Lars von Trier’s Dogville may be the least entertaining great movie since his own Dancer in the Dark, released four years ago. Dancer in the Dark spent two and a half hours detailing the escalating misfortunes of its central character, a blind factory worker played by Bjork, only to snap her neck on the gallows in its final scene. But at least Dancer in the Dark was a musical.

Dogville, by contrast, comes off as an epic travesty of Our Town, though von Trier claims ignorance of that Thornton Wilder chestnut. In his bold but excruciating new film, we find international superstar Nicole Kidman exploited, raped and enslaved over the course of three grueling hours before … well, you’ll find out.

Or at least I hope adventurous local film lovers do. For Dogville, for all of its flaws, pretensions and sheer obnoxiousness, is easily the year’s most ambitious film. If it doesn’t quite succeed as an aesthetic enterprise, it does have the virtue of being a film that asks the audience to meet it halfway in a difficult project that proposes to reinvent our expectations of movie entertainment. It’s a tall order, and unfortunately, I suspect that von Trier is doomed to be the risk-taking artist who influences other, more accessible artists rather than fully realizing commercial success himself.

But in an era where most filmmakers have abandoned efforts to push the boundaries of film convention, von Trier stands alone in his restless experimentation. He is the only major filmmaker who tries to challenge our ingrained habits of watching movies. Notoriously, he was the ringleader of a group of Danish filmmakers who issued their Dogme 95 manifesto, a document which in decrying the decadence of contemporary filmmaking, proposed radical palliative measures such as abolishing flashbacks, voiceover narration, soundtrack music, genre films and special effects. When von Trier released this manifesto at the 1995 Cannes Film Festival, Dogme 95 was dismissed as a jokey publicity stunt (which indeed it was, in part), but in the decade since, the so-called Vows of Chastity have become an organizing aesthetic of surprising staying power.
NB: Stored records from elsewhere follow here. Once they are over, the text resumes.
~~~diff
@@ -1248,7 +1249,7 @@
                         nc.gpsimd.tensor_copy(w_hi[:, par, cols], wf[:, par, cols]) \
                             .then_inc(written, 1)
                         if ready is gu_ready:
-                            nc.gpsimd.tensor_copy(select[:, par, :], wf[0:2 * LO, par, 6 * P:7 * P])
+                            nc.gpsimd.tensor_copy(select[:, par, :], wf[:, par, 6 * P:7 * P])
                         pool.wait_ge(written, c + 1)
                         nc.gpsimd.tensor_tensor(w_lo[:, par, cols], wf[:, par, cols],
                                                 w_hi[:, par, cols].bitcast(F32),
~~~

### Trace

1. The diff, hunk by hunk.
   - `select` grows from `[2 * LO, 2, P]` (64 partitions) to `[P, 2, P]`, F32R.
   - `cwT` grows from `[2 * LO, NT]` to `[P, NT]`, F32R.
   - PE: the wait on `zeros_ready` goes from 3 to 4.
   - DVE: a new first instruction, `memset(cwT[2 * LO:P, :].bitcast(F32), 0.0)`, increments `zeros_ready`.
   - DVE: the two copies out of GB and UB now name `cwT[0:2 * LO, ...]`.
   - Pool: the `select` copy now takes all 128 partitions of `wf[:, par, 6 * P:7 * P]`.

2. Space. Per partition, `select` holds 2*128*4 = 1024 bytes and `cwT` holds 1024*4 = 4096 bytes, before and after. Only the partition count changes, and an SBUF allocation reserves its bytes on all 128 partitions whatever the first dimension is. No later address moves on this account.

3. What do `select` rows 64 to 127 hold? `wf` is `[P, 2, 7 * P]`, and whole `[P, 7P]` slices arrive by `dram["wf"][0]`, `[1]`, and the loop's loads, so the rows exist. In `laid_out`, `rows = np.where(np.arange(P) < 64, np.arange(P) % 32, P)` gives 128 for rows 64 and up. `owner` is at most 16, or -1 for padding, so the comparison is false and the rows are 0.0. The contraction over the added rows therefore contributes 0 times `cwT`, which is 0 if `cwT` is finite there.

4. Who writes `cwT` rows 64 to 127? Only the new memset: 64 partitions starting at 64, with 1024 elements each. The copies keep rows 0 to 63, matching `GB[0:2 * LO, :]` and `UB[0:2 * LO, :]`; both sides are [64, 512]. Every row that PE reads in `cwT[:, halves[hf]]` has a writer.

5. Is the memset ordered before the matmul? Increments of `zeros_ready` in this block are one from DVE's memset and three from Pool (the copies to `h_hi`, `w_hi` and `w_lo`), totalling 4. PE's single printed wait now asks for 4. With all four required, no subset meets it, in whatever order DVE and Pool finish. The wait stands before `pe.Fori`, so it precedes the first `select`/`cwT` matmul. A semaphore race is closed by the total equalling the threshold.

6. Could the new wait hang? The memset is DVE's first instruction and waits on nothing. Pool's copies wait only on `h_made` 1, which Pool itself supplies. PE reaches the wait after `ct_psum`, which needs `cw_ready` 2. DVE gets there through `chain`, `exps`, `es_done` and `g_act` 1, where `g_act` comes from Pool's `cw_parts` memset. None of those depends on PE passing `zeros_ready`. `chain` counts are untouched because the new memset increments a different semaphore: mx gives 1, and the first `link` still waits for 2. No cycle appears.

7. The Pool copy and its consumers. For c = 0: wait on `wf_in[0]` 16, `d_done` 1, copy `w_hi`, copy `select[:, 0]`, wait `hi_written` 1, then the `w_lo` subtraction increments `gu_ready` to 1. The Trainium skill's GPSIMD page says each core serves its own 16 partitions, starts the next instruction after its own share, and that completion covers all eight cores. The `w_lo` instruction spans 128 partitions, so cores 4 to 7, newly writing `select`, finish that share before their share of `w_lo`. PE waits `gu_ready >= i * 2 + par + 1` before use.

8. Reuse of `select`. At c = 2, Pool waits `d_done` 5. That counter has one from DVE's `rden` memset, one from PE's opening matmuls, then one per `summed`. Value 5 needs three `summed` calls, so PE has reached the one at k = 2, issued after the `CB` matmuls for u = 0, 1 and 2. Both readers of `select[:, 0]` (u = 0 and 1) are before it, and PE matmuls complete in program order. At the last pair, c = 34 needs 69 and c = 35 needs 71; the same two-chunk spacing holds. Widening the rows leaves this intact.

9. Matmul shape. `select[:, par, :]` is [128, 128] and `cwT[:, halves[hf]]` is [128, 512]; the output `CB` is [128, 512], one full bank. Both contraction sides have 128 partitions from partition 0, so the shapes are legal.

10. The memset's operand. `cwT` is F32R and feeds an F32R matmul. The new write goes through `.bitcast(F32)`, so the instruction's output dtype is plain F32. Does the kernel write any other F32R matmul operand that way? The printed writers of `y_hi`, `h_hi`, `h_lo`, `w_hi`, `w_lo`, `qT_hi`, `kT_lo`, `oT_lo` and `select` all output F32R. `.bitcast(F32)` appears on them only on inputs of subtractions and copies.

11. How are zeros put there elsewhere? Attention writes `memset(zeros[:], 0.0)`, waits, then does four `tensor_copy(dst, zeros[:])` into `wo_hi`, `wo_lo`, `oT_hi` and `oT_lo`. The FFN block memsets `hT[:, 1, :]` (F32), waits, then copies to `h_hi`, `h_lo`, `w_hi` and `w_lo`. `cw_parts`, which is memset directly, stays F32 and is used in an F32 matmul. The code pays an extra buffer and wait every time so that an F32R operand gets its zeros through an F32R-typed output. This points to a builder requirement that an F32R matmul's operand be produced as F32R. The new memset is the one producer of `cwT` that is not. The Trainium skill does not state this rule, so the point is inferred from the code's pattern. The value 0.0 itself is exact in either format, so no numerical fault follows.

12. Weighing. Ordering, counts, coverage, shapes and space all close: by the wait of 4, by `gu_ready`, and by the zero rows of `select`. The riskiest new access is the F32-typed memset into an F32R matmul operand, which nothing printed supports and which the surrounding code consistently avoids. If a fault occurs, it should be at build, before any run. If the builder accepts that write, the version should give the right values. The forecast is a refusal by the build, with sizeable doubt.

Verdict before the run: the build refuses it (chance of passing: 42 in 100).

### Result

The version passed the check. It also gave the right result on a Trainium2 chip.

(It has been noted that the movement’s title, Dogme 95, and its means of distribution have an affinity with the 95 theses Martin Luther nailed on the door of the Wittenberg Cathedral in 1517, thus lighting the fuse of the Protestant Reformation. For more on Dogme 95, check out the official Web site: www.dogme95.dk. )

Lars von Trier’s mature filmmaking career–that is, since Breaking the Waves in 1996– has been dedicated to demolishing the illusions created by well-made movies. In stark contrast to someone like Martin Scorsese, who will spare no expense to make sure every prop and set detail conforms to what is “real,” von Trier insists, with the fervor of a Calvinist firebrand, that all images are illusions, and that cinematic eye candy is designed to lull us into passivity and slack judgment.

Recently, the New York Times’ A.O. Scott published an essay which he made the provocative and true point that today’s bad movies are better than ever. He didn’t mean that the sadistic pulp of Man on Fire is better than the sadistic pulp of Dirty Harry; rather, Scott argued that the production values that were once the preserve of David Lean and Francis Ford Coppola are now present in every crappy movie opening every weekend: they’re all slick and professional looking, no matter how vulgar the inspiration. However, Scott’s observation isn’t a new problem for von Trier. With his recent work, he has proposed that we reject the decorative aspects of quality filmmaking–the expensive sets, the helicopter shots, the computer generated effects–and return our attention to story and actors. This result is unmediated drama, and the quality of a movie will rise and fall on those merits.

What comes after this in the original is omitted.